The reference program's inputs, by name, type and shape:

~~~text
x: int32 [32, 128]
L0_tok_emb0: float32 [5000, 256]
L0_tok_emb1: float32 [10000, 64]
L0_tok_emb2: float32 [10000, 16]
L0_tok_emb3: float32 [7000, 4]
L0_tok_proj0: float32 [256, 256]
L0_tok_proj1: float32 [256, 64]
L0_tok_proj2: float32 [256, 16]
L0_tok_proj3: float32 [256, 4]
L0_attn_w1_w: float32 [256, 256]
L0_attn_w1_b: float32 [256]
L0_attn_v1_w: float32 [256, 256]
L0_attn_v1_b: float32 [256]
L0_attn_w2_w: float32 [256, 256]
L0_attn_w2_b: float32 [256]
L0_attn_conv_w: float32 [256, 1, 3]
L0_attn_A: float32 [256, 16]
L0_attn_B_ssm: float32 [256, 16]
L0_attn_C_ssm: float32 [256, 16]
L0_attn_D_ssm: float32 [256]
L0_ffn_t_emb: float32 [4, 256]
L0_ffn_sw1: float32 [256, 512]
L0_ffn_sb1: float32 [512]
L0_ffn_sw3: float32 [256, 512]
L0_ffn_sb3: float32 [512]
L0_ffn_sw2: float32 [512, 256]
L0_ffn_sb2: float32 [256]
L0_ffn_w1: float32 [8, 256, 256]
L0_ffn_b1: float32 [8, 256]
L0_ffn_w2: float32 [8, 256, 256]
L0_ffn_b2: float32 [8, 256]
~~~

· · · · · · ·

■ WHAT YOU WILL DO
All the material, top to bottom: write it out again precisely.

■ TASK RESULT
The reference program's inputs, by name, type and shape:

~~~text
x: int32 [32, 128]
L0_tok_emb0: float32 [5000, 256]
L0_tok_emb1: float32 [10000, 64]
L0_tok_emb2: float32 [10000, 16]
L0_tok_emb3: float32 [7000, 4]
L0_tok_proj0: float32 [256, 256]
L0_tok_proj1: float32 [256, 64]
L0_tok_proj2: float32 [256, 16]
L0_tok_proj3: float32 [256, 4]
L0_attn_w1_w: float32 [256, 256]
L0_attn_w1_b: float32 [256]
L0_attn_v1_w: float32 [256, 256]
L0_attn_v1_b: float32 [256]
L0_attn_w2_w: float32 [256, 256]
L0_attn_w2_b: float32 [256]
L0_attn_conv_w: float32 [256, 1, 3]
L0_attn_A: float32 [256, 16]
L0_attn_B_ssm: float32 [256, 16]
L0_attn_C_ssm: float32 [256, 16]
L0_attn_D_ssm: float32 [256]
L0_ffn_t_emb: float32 [4, 256]
L0_ffn_sw1: float32 [256, 512]
L0_ffn_sb1: float32 [512]
L0_ffn_sw3: float32 [256, 512]
L0_ffn_sb3: float32 [512]
L0_ffn_sw2: float32 [512, 256]
L0_ffn_sb2: float32 [256]
L0_ffn_w1: float32 [8, 256, 256]
L0_ffn_b1: float32 [8, 256]
L0_ffn_w2: float32 [8, 256, 256]
L0_ffn_b2: float32 [8, 256]
~~~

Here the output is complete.